Entraba y todos fingían ignorar mi presencia, pero yo sabía que me estaban esperando.  Primer puesto: la pollería. Dificultad: mínima. ¿Cuánto es de 4 muslos, 2 alas y la pechuga? Decía mi mamá. A ver marchantita (se dirigía a mí) ¿Cuánto es 13 de los muslos, 10 de las alas y 24 de la pechuga sin pellejo? Y yo, con mi mirada bien fija en él respondía 47 pesos señor. Resultado: Primer batalla ganada.

Segundo puesto: la carnicería de “Don Goyo”. Dificultad: media. ¿Cuánto es de un kilo de carne para bistec, medio para alambre y otro kilo para picadillo? Decía mi mamá. A ver marchantita (se dirigía a mí) súmele: 56 de bistec, 38 de alambre y 33 de carne pal picadillo. ¿Cuánto le sale? Chin, esta suma estaba pesada, mmm…  y mi mirada amenazaba con traicionarme 127 señor. Uff! La libré. Resultado: Segunda batalla ganada.

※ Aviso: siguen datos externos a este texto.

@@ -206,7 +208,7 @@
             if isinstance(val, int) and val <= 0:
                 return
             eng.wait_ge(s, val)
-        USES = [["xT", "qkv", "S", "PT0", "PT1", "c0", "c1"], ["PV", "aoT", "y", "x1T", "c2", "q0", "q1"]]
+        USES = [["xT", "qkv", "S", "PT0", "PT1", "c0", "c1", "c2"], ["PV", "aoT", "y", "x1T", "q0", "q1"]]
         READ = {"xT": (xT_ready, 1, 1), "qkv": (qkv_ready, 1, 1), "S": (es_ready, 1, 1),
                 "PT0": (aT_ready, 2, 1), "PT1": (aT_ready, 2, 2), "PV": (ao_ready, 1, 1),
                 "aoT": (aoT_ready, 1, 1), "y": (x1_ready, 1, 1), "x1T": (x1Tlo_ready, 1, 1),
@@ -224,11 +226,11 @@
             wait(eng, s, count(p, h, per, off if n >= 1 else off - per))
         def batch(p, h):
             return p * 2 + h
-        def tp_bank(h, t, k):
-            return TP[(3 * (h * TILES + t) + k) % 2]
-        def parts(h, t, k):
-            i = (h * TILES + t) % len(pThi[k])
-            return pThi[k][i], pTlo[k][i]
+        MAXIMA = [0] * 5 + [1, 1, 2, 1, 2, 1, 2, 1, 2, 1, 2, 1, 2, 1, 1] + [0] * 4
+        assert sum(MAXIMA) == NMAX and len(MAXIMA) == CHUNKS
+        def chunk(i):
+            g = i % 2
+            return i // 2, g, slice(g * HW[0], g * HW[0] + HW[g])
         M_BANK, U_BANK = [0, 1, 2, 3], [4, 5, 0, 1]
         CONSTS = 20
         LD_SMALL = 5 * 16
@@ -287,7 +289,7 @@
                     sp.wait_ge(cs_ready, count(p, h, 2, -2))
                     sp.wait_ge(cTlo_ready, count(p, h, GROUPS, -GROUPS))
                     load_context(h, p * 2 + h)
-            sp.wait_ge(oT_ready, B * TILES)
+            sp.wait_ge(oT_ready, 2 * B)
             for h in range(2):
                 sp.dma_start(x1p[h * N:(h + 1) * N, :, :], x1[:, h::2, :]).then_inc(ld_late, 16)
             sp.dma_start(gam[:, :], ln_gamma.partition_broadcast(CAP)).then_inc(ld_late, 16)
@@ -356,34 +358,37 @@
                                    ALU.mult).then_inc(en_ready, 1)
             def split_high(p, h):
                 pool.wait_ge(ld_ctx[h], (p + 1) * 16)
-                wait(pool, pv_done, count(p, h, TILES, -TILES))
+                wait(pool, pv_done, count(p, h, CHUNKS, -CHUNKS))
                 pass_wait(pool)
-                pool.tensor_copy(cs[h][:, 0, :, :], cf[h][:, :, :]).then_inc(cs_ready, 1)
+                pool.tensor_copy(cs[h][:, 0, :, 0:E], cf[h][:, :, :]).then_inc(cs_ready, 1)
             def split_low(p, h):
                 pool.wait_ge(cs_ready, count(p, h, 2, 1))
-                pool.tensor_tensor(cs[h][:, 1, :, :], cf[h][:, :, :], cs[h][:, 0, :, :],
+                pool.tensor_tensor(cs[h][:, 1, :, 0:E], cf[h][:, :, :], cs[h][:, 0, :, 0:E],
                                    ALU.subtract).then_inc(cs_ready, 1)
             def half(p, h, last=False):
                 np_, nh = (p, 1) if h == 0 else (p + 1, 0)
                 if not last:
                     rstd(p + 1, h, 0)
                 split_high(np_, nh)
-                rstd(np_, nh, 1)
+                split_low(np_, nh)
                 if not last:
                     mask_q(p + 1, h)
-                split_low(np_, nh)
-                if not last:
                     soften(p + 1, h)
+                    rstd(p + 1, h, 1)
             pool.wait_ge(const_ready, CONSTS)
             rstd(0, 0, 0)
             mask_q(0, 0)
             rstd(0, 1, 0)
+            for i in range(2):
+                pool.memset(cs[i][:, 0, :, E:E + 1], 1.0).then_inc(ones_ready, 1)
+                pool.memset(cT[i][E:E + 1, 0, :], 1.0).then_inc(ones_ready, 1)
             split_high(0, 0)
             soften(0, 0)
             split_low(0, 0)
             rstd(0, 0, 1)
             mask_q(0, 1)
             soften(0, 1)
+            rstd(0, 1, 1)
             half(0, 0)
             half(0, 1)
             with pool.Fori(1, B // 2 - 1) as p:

Tercer puesto: el de frutas y verduras. Dificultad: alta, muy alta. ¿Cuánto le debo de la manzana, guayaba, melón, papaya, kiwi, piña, aguacate, lechuga, pepinos, espinacas y de la zanahoria? Otra vez decía mi mamá. A ver marchantita, súmele usted que está joven y fresca: 33 de la manzana, 19  de la guayaba, 25 del melón, 19 de la papaya, 18 del kiwi, 38 del aguacate, ah! De la piña son 22, 10 de la lechuga, 7 de la espinaca y le cobro solo 12 de la zanahoria? ¿Cuánto le sale mi china? ¡Me lleva la que me trajo! una vez más, mmm… son ¿cómo dijo de la zanahoria? De a 12 güerita, bien pues son…  ciento ciento… ¡no! Espere… y todo el mercado me observaba, mi mirada se empezó a perder y mi mamá se empezaba a desesperar  ¡son 203! ¿Ah verdad chinita?  Ya se le estaban yendo las cabras. Resultado: Tercer batalla ganada.

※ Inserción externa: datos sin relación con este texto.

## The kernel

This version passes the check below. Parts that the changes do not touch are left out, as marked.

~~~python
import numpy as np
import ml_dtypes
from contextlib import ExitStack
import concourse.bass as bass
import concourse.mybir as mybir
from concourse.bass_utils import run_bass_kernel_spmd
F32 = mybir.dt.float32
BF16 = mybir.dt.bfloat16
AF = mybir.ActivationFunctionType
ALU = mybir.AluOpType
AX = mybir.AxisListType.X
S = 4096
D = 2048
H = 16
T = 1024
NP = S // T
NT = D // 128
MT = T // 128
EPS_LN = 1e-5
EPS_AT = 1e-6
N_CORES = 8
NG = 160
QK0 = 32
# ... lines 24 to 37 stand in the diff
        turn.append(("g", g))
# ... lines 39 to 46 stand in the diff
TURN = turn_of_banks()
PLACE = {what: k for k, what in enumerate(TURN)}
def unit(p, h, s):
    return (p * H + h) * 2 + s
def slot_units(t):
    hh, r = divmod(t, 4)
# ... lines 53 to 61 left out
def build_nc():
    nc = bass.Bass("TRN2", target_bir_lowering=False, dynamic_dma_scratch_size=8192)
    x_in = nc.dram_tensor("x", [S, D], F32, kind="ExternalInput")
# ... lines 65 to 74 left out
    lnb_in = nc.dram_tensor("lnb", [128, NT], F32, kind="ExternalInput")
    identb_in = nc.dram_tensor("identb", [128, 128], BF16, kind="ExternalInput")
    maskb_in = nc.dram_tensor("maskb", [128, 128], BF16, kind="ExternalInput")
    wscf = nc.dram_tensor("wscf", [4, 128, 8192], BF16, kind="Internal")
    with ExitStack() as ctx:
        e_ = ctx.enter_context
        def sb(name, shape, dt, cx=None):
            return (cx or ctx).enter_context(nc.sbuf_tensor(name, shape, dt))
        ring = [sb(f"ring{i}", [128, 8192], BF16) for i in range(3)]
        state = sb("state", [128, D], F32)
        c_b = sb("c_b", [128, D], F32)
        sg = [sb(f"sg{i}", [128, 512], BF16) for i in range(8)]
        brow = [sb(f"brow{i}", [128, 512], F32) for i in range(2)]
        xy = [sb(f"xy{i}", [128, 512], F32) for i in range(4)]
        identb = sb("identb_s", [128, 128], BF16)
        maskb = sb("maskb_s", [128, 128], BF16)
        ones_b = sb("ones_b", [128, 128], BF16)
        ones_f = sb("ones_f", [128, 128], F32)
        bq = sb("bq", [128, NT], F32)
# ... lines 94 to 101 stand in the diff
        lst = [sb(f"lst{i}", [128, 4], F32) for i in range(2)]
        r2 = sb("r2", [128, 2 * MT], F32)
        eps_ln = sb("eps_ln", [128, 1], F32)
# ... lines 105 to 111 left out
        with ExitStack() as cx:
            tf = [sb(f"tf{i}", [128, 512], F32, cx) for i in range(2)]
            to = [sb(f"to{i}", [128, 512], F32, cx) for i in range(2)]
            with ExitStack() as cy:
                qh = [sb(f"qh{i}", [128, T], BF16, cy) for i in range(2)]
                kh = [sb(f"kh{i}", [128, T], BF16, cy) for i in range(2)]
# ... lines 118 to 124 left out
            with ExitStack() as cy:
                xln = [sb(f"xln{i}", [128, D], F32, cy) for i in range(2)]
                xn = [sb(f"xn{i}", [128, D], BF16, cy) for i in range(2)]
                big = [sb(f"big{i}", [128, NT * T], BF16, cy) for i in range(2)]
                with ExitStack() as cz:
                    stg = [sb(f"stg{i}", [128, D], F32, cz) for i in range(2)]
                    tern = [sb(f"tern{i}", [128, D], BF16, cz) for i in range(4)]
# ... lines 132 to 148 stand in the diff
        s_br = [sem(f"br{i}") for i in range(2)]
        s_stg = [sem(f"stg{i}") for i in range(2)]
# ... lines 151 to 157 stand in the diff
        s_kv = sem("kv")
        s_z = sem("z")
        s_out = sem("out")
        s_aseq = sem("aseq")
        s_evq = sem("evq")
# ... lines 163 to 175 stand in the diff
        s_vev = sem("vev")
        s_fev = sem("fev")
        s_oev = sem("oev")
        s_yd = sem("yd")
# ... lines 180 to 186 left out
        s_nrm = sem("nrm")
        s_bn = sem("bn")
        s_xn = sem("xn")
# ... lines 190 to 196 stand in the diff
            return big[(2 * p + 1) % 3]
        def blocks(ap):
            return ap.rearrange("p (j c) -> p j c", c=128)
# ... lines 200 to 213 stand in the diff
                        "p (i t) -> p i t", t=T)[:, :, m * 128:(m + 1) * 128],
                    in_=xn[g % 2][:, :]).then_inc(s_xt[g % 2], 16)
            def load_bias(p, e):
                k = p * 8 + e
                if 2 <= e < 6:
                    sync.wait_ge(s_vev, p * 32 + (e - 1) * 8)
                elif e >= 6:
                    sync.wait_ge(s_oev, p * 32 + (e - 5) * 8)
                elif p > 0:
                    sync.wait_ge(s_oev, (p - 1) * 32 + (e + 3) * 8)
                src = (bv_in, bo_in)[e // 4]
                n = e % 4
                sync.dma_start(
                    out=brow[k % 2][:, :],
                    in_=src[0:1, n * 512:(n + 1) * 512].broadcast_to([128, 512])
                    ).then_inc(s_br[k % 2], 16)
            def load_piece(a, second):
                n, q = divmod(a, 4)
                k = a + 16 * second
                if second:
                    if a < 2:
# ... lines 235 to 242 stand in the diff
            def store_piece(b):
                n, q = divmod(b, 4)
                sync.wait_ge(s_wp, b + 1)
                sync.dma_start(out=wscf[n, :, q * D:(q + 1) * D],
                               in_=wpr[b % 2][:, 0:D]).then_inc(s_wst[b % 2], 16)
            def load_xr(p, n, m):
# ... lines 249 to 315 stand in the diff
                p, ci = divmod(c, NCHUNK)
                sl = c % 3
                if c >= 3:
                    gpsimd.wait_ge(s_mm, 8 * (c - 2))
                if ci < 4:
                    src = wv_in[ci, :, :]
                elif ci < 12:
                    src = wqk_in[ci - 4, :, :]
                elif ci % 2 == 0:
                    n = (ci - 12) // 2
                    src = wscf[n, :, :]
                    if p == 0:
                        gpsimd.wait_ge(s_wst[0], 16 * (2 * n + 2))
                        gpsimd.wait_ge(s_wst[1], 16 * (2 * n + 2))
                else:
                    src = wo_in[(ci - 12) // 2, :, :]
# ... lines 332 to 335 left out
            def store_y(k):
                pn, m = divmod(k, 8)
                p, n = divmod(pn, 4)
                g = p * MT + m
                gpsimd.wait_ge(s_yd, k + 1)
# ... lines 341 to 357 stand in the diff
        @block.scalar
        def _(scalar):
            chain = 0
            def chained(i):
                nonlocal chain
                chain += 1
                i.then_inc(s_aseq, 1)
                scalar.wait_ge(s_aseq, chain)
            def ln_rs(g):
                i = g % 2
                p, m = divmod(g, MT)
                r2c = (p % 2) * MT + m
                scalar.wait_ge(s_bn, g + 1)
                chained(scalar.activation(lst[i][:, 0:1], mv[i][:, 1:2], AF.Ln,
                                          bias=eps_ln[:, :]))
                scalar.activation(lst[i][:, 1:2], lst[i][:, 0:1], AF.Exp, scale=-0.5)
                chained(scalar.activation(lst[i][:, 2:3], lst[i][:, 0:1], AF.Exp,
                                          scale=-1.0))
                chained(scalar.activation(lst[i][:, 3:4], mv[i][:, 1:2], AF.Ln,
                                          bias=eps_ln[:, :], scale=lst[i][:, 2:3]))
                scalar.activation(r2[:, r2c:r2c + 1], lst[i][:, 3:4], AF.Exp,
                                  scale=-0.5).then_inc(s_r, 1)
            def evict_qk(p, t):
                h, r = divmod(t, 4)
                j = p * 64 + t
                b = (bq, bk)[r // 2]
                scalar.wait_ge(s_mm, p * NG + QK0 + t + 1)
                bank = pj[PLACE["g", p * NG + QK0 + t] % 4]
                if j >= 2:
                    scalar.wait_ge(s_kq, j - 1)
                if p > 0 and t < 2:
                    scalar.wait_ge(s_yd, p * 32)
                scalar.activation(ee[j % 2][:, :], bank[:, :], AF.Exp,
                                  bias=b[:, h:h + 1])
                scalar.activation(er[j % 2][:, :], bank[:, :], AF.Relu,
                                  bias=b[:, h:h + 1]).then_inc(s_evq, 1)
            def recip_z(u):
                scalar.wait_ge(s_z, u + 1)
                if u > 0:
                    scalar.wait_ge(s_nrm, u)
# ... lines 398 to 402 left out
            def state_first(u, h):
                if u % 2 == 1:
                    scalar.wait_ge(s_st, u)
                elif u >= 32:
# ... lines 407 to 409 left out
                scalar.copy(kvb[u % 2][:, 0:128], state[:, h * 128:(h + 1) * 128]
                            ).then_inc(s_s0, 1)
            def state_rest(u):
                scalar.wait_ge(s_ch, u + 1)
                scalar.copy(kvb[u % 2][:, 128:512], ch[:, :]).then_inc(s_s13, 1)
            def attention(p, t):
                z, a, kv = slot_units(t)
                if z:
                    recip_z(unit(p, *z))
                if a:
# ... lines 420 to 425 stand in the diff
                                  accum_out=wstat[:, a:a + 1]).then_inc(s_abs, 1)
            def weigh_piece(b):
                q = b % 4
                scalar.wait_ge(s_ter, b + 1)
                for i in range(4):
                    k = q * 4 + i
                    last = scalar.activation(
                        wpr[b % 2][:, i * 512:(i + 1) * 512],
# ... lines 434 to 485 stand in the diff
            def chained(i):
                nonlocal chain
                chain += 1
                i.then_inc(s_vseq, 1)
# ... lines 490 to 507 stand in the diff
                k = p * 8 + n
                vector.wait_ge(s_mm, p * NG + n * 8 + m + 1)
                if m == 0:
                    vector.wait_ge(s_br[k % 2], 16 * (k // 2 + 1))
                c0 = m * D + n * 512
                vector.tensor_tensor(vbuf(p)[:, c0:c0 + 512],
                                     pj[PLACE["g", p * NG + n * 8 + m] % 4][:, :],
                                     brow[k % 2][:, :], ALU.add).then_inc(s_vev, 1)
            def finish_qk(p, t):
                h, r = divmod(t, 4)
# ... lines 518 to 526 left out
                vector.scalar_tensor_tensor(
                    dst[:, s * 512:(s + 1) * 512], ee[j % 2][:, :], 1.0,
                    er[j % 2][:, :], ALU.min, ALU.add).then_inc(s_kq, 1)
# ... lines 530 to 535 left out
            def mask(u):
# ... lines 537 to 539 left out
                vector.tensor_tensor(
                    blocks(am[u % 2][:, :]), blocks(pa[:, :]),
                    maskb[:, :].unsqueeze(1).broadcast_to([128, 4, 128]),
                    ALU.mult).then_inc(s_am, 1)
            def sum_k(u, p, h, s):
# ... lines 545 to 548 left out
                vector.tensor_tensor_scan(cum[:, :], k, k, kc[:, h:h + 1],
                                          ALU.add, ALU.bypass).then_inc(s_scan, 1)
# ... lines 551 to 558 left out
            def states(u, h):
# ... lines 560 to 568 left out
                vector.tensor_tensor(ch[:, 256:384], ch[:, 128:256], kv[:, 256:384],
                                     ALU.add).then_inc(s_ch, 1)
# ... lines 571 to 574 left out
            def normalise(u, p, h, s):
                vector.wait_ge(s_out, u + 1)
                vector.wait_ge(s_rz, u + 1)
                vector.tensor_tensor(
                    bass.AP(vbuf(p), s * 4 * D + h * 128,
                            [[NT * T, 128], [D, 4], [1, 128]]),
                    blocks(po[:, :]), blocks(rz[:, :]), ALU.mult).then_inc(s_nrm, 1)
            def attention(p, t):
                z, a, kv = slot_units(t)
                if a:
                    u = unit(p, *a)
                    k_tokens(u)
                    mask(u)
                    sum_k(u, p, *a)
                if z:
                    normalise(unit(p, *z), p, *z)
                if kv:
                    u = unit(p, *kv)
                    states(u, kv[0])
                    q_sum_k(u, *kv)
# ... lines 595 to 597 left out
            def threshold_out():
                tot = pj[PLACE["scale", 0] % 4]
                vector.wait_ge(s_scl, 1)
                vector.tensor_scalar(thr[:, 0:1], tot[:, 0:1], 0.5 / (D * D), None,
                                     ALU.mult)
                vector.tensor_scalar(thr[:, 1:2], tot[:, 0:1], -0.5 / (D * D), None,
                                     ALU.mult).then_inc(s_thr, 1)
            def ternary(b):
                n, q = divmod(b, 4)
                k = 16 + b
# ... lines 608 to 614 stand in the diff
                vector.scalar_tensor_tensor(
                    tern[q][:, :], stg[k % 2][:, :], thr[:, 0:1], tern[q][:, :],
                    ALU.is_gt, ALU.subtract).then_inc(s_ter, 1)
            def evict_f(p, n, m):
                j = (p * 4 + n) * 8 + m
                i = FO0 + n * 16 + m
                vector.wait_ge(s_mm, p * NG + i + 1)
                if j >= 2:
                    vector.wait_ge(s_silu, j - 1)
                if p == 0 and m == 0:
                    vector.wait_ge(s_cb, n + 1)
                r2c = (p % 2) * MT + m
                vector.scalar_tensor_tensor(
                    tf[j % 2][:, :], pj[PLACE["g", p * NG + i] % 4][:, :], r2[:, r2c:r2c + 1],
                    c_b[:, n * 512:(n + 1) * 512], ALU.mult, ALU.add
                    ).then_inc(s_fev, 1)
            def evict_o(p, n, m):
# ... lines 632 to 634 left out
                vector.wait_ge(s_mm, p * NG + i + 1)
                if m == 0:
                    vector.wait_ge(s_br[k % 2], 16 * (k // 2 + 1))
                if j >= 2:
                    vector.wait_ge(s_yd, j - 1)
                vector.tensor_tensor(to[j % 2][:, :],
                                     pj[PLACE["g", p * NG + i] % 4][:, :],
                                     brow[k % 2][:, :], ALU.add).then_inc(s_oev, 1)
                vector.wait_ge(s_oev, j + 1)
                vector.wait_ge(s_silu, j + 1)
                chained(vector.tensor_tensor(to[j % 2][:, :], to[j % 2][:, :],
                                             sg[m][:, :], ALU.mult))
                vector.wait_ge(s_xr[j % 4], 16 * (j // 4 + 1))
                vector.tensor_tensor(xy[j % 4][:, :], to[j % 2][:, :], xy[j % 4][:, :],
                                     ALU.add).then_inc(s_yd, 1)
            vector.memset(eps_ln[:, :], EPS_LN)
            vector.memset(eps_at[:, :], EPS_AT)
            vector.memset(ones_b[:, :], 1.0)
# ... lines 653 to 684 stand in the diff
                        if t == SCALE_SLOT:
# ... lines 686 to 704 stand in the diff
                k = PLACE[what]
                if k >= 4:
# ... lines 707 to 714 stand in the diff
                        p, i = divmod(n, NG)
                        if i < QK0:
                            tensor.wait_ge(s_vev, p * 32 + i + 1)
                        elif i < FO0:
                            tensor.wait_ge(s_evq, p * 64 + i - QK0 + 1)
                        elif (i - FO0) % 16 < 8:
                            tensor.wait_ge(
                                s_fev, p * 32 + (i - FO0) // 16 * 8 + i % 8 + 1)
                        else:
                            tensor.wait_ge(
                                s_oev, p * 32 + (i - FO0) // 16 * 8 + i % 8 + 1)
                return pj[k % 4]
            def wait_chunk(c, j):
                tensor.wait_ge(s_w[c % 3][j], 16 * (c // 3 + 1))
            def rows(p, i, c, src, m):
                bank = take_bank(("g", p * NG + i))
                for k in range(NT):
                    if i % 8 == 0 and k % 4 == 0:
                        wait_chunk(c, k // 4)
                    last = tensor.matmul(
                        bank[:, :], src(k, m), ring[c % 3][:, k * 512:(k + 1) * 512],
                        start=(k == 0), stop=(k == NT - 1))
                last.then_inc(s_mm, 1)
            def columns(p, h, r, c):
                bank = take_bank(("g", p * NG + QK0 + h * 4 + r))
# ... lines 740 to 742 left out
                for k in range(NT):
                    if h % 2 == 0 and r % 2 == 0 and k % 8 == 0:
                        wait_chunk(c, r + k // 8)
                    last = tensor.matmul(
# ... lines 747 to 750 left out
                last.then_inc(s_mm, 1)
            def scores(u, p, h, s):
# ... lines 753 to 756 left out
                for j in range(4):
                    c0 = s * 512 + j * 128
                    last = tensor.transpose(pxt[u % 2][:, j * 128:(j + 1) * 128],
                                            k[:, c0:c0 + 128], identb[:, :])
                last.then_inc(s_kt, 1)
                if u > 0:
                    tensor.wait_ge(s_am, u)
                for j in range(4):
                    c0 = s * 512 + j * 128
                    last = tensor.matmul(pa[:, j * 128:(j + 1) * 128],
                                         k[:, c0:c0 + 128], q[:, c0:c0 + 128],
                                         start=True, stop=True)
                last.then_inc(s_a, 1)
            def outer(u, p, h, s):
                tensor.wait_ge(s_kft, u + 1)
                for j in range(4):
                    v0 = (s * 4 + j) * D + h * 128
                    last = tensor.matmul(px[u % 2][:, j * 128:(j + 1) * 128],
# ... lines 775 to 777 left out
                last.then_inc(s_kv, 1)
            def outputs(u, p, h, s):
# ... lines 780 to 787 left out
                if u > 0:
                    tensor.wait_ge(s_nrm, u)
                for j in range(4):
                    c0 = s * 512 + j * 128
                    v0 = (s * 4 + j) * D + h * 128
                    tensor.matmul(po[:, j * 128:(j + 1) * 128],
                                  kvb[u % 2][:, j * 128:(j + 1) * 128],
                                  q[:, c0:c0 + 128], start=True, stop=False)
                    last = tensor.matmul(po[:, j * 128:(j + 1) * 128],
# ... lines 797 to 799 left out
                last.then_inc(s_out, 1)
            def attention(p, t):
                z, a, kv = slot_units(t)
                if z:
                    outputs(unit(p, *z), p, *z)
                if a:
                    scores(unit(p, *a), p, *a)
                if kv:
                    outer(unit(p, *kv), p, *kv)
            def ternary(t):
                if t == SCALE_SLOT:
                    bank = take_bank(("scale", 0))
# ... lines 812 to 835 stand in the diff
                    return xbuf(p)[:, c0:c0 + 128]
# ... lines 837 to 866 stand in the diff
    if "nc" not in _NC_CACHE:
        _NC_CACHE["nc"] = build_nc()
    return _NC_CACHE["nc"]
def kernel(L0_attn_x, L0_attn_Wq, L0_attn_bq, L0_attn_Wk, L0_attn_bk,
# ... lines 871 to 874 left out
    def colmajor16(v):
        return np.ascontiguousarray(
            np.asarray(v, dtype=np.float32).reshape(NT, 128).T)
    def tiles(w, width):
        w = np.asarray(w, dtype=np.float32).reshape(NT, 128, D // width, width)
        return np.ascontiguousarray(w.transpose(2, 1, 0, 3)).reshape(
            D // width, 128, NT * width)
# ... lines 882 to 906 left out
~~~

Cuarto puesto: el de don Pedro. Dificultad: bajísima. Don Pedro, oiga deme 4 kilos de frijol, del negro, el flor de mayo, el de vaquita y el otro écheme el que usted quiera.  ¿Cuánto le debo? –Última intervención de mi madre- Pues mire marchantita, son 16 del negro,  16 del bayo, y de los otros deme 15, ándele para sacar esto rápido. ¿Cuánto es marchantita? Por favor, que cosa tan más fácil, decía. Son 60 Don Pedro. Y nunca bajé mi mirada.

Vaya tontería la mía, el más fácil. Y todo el mercado me volteó a ver, pensé que se debía a mi triunfo en esta guerra pero no, no eran 60 eran 62. Acto seguido: risas inagotables, señalamientos vergonzosos. ¿Qué me quedaba? CORRER.
Resultado: GUERRA PERDIDA. Y yo, totalmente avergonzada, ¿Cuál escuela? ¿Qué matemáticas? En la escuela no le enseñan casos prácticos como estos y deberían, porque sus ecuaciones nunca las ocupo.

Este relato, querido lector, fue de la última guerra que tuve porque una semana después nos cambiamos de casa y no precisamente por mis guerras perdidas.

A decir verdad, las guerras que le precedieron fueron bastante desgastantes y sí, sólo gané una. O no sé, creo que esa vez llevé la calculadora.